Caries is described as the localized demineralization of dental tissues caused by acid produced from free sugars’ bacterial fermentation (Machiulskiene et al., 2020, Peres et al., 2019). Approximately 2 billion permanent and 0.5 billion primary teeth are impacted by untreated caries worldwide (Wen et al., 2022). This condition adversely affects individuals' Oral Health-related Quality of Life (Marquezan et al., 2024). Although caries can be prevented through proper oral hygiene, reduced intake of fermentable carbohydrates, and the use of fluoride, managing caries at the population level remains challenging (Peres et al., 2019). This difficulty is due to the significant influence of contextual, socioeconomic, and behavioral factors (Peres et al., 2019), which are the primary factors explaining the development and progression of caries (Demarco et al., 2023, Peres et al., 2019). However, variations in caries prevalence are evident among individuals with similar protective and risk factors and comparable oral health behaviors (Slade et al., 2013, van Loveren and Duggal, 2001). Genetic variations have been identified as possible risk/protection factors for caries susceptibility (Chisini et al., 2023), showing a significant influence on the development and progression of caries (Chisini et al., 2021, Chisini et al., 2020, Chisini et al., 2020; Chisini et al., 2023, Chisini et al., 2023, Chisini et al., 2023).

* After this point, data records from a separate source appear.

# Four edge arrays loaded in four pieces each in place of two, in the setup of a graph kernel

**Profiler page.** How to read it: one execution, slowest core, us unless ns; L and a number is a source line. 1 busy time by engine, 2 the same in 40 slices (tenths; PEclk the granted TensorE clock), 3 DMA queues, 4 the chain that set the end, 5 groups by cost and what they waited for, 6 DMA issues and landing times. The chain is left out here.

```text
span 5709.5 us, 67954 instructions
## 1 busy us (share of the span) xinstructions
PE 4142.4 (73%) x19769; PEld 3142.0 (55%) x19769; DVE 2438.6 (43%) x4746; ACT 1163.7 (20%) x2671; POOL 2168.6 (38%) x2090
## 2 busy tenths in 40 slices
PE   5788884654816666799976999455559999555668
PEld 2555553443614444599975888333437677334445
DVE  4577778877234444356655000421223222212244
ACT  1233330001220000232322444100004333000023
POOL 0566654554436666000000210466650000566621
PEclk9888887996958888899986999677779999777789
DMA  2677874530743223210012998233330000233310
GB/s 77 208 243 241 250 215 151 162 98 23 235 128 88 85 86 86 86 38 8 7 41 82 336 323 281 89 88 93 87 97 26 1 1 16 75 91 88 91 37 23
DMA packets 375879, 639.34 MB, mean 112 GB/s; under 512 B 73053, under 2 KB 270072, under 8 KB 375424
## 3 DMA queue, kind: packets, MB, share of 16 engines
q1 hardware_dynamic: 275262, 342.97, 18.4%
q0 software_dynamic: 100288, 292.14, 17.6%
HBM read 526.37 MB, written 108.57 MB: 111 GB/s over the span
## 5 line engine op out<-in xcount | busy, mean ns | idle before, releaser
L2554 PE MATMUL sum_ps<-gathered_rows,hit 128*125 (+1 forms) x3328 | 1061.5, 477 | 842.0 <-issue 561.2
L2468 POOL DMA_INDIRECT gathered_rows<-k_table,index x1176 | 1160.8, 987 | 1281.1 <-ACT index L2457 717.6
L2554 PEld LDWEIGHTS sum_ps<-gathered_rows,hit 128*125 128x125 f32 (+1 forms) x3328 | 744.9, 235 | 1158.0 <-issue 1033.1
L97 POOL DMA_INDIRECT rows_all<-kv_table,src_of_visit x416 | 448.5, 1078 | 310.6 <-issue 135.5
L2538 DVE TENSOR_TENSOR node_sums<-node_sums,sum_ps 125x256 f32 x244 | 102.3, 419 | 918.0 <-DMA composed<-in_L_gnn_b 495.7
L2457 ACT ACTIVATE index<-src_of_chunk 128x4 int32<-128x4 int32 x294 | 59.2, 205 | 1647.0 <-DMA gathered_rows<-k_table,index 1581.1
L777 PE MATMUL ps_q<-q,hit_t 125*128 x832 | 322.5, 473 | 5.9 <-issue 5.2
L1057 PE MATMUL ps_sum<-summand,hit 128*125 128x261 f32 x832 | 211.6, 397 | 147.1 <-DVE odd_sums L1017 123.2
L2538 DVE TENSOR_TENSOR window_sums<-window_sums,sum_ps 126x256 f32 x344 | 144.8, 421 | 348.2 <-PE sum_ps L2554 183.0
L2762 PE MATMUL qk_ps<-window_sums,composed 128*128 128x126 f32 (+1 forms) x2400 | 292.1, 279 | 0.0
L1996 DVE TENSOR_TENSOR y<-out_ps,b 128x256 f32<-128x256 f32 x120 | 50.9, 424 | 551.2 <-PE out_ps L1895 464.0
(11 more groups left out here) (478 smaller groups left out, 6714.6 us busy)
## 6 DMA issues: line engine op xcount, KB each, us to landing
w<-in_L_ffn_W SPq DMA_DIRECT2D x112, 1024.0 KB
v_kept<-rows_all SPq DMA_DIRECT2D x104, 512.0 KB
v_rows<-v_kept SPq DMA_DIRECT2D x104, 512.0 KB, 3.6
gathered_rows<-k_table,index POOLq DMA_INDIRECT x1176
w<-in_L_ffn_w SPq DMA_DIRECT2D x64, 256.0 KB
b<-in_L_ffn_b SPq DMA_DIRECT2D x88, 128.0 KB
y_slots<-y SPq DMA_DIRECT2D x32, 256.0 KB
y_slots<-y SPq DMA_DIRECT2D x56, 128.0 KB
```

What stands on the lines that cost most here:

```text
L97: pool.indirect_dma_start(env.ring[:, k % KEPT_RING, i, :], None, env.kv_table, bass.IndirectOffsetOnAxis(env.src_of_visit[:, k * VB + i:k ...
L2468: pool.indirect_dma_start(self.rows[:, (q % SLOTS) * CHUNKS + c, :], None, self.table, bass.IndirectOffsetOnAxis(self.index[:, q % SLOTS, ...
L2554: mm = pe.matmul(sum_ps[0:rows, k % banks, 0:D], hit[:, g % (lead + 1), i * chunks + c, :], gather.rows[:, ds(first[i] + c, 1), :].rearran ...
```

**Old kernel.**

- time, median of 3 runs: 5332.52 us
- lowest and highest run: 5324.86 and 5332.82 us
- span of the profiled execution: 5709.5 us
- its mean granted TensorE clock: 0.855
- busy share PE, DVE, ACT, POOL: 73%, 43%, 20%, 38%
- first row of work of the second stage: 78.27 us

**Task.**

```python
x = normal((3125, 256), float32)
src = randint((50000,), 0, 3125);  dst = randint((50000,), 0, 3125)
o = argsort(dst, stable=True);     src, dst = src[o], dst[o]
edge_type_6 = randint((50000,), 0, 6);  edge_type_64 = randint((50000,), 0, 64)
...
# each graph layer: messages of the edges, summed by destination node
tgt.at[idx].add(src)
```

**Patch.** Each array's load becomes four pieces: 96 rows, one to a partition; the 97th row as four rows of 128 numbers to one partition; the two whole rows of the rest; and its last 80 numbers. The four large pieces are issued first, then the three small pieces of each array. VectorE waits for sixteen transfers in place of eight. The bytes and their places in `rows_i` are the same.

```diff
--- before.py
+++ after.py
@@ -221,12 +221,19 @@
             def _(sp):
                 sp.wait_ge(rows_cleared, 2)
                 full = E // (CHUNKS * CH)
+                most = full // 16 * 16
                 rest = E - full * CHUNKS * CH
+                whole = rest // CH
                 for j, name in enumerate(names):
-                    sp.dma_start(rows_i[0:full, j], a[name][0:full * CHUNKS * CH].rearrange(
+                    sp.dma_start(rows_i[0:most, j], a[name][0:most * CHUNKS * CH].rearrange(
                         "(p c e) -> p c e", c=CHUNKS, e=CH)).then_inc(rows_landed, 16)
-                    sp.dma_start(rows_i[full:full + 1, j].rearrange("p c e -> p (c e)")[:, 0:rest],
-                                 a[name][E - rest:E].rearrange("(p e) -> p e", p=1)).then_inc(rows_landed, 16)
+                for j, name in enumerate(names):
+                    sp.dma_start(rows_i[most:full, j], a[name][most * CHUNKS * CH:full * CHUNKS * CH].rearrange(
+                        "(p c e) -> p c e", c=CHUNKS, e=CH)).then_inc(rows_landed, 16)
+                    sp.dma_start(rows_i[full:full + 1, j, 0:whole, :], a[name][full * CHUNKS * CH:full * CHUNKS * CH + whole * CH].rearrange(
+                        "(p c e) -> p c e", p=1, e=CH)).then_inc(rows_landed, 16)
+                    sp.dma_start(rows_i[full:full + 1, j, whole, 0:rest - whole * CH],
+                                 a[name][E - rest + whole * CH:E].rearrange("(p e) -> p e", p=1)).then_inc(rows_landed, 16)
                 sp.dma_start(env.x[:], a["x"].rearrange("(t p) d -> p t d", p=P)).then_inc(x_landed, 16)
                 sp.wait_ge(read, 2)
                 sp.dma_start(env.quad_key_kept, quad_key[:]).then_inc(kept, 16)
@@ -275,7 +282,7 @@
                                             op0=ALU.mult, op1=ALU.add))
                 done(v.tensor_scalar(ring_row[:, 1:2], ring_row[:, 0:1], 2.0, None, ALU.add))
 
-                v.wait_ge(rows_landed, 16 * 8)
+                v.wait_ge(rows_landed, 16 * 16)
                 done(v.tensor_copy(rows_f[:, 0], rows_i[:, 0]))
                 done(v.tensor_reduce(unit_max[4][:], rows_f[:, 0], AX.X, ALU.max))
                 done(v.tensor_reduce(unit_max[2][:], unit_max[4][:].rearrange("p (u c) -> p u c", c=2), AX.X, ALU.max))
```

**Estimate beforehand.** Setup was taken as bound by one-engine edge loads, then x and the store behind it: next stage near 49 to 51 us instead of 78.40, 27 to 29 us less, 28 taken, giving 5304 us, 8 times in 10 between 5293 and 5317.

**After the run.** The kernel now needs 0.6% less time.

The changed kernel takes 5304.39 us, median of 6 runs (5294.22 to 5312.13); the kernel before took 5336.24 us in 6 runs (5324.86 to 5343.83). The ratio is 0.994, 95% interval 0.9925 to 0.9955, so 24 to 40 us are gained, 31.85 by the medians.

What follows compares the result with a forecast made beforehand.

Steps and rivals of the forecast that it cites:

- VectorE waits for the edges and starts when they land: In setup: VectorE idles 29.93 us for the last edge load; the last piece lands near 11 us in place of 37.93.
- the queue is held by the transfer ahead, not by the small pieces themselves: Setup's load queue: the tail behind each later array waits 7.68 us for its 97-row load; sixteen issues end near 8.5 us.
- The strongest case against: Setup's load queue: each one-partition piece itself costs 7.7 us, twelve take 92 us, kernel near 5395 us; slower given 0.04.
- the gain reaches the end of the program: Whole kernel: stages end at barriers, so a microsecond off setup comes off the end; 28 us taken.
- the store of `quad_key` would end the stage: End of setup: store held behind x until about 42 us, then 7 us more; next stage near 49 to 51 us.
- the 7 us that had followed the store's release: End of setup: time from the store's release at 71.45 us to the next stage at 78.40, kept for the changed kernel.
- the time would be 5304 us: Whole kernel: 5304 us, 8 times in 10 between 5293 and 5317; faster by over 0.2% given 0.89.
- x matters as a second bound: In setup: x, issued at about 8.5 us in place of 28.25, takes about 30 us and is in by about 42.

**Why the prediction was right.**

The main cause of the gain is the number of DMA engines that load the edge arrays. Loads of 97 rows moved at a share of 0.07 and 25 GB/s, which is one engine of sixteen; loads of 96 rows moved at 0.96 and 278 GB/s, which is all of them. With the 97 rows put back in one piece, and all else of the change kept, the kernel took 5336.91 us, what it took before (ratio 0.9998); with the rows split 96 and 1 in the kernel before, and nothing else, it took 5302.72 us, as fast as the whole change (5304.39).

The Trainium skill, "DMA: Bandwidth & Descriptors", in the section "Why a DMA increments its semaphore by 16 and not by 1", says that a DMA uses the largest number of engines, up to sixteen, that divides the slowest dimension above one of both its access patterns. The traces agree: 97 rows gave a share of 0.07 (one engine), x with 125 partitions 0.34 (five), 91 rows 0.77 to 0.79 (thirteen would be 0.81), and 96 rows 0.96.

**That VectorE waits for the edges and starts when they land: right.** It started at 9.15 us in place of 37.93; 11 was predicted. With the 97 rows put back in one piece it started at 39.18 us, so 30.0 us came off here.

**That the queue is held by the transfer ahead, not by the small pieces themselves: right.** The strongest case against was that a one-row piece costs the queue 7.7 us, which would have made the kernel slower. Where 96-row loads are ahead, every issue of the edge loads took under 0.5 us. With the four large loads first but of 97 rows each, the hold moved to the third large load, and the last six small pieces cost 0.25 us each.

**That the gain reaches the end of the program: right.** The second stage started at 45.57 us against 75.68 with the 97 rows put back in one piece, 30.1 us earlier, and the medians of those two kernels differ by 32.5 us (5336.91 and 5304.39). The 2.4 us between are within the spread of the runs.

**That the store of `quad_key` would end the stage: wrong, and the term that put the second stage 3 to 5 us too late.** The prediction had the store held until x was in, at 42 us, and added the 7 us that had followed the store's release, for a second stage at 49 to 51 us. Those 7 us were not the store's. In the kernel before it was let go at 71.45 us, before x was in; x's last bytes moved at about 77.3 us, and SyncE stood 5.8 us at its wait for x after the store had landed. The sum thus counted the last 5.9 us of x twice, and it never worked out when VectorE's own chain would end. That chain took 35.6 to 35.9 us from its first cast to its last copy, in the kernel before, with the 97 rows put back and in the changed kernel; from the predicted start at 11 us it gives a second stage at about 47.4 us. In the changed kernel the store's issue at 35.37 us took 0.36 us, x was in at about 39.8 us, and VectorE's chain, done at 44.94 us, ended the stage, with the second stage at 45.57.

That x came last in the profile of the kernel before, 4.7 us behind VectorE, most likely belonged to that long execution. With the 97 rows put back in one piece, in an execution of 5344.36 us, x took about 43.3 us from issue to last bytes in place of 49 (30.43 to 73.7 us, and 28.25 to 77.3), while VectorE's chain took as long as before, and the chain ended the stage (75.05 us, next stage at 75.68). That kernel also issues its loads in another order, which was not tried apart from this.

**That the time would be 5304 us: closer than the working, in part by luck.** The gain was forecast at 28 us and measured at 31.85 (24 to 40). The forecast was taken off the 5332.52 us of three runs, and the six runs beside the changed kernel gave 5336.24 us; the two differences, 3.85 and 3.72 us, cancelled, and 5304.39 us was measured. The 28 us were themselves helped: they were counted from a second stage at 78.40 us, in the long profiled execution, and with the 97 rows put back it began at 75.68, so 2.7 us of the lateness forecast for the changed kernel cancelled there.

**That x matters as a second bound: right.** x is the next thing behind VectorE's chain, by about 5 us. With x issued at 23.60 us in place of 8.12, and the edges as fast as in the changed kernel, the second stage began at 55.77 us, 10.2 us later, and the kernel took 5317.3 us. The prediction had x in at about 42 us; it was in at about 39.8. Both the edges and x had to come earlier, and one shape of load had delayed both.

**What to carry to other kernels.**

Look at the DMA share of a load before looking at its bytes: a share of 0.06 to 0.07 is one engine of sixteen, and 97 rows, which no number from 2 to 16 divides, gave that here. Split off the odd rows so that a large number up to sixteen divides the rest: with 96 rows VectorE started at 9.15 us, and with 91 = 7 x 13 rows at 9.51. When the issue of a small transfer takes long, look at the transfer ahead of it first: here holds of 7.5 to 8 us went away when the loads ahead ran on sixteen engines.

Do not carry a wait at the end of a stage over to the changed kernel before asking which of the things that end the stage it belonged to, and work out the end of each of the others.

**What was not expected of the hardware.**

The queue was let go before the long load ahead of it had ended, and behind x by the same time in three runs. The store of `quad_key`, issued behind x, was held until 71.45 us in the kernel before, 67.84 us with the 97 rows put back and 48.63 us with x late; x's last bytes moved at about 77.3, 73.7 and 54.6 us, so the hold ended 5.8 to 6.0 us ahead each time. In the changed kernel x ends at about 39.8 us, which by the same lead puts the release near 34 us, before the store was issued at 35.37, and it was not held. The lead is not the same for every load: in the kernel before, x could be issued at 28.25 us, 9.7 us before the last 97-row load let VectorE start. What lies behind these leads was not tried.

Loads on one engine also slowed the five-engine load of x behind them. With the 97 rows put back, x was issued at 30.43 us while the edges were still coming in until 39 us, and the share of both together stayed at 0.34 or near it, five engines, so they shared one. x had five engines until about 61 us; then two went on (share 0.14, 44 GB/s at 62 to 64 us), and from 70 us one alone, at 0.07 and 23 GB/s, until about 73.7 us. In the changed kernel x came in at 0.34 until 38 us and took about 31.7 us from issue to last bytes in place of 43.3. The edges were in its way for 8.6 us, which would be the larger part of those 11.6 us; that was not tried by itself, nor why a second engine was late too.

Vitamin D (VD) is a liposoluble secosteroid that participates in the immune response to oral microbial infections (Chhonkar et al., 2018, Deane et al., 2018, Gyll et al., 2018, Hujoel, 2013, Kim et al., 2018, Raftery et al., 2015). It acts by binding to a specific receptor within cells, known as the vitamin D receptor (VDR) (Benson et al., 2023). This receptor, located in the cell's nucleus, binds to DNA (Bikle, 2014), triggering the regulation of several genes and the activation of cellular processes linked to immune response (Bikle, 2014). The VDR is present in many tissues and, upon activation, can influence a wide range of biological functions (Chhonkar et al., 2018, Deane et al., 2018, Gyll et al., 2018, Hujoel, 2013, Kim et al., 2018, Raftery et al., 2015), including the immune response (Chhonkar et al., 2018, Deane et al., 2018, Gyll et al., 2018, Hujoel, 2013, Kim et al., 2018, Raftery et al., 2015) that shapes the host microbiome (Chatterjee et al., 2020). Moreover, vitamin D plays a crucial role in the physiology of mineralized tissues by regulating calcium and phosphorus levels, both essential for craniofacial development, including teeth formation (Uwitonze et al., 2018). Vitamin D deficiency during odontogenesis has been linked to developmental defects in dental mineralized tissues, such as enamel hypoplasia (Reed et al., 2017), and is considered a risk factor for caries development (Seminario and Velan, 2016).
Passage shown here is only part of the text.